DATA EXCERPTS:
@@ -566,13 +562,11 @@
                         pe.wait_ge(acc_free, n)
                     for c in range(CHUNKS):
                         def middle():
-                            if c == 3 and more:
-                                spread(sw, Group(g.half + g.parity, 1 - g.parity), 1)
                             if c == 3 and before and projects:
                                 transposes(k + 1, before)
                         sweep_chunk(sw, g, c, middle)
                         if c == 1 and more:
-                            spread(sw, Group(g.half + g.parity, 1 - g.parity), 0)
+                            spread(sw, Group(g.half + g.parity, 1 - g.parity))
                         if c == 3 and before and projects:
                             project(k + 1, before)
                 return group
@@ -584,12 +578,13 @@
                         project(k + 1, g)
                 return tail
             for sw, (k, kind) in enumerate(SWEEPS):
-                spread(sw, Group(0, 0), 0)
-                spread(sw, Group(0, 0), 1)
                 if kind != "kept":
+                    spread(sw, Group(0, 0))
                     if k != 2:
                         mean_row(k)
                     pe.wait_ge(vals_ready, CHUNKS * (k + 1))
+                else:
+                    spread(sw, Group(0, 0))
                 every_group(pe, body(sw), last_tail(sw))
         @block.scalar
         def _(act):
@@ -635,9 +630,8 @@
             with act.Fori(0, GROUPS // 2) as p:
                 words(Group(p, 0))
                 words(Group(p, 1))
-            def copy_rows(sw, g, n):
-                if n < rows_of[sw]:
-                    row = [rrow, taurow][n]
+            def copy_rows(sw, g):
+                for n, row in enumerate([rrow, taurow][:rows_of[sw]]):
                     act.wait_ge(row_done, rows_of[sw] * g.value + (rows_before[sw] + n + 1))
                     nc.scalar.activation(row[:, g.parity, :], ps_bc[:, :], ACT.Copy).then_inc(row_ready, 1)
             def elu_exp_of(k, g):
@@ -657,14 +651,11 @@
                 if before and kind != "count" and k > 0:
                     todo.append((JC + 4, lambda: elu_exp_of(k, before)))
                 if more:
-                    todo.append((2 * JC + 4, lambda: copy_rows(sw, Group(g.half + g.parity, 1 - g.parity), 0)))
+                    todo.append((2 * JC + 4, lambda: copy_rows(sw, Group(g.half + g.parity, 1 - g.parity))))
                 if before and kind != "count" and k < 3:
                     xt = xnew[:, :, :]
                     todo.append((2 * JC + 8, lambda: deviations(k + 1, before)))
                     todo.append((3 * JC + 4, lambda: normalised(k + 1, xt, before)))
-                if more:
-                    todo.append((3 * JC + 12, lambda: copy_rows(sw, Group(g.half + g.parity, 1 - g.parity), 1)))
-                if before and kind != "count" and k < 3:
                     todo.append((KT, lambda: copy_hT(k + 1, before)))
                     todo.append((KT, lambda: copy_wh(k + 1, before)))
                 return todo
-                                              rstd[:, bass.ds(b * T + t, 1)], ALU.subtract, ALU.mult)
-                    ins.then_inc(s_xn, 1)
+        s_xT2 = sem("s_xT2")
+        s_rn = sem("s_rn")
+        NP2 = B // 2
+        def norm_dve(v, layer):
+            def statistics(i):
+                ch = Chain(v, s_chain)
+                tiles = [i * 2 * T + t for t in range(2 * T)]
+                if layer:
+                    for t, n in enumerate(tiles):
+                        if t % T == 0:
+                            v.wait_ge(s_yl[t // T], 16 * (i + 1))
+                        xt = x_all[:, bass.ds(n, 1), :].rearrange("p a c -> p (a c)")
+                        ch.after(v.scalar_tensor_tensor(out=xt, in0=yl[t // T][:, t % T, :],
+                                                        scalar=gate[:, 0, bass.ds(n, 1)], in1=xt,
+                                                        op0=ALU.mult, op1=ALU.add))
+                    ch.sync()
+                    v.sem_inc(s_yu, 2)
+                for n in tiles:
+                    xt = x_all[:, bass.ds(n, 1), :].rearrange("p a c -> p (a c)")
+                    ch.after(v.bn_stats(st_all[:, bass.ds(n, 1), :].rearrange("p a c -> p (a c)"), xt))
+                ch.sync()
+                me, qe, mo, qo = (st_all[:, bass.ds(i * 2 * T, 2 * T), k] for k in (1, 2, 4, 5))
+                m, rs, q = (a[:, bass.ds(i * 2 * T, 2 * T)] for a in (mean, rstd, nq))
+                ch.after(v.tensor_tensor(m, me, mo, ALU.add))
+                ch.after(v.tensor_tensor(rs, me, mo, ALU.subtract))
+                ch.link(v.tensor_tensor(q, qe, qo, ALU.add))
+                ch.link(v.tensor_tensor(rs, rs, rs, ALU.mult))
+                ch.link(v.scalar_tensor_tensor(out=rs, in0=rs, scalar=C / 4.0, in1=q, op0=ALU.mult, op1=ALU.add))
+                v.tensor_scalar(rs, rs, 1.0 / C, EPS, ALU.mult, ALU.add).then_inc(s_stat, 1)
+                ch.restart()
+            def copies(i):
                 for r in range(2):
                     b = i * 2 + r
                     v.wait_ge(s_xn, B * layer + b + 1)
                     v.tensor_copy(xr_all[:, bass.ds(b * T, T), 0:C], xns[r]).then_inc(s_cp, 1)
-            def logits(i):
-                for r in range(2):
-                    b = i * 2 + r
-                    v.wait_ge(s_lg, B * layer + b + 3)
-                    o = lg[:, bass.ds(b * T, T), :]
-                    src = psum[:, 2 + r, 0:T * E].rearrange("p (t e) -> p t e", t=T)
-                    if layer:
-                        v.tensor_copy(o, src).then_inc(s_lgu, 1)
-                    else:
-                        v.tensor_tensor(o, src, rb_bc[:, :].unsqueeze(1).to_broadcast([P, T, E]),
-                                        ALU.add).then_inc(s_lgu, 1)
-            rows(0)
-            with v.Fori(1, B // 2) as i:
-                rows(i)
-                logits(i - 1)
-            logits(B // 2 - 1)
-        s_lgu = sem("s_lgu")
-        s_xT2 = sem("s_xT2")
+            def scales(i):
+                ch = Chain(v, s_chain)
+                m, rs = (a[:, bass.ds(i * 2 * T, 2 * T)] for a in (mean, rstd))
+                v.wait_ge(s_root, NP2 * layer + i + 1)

TASK INSTRUCTIONS: Copy out, in full, each line above that has the word "after" in it.

PROBLEM SOLUTION:
+                        ch.after(v.scalar_tensor_tensor(out=xt, in0=yl[t // T][:, t % T, :],
+                    ch.after(v.bn_stats(st_all[:, bass.ds(n, 1), :].rearrange("p a c -> p (a c)"), xt))
+                ch.after(v.tensor_tensor(m, me, mo, ALU.add))
+                ch.after(v.tensor_tensor(rs, me, mo, ALU.subtract))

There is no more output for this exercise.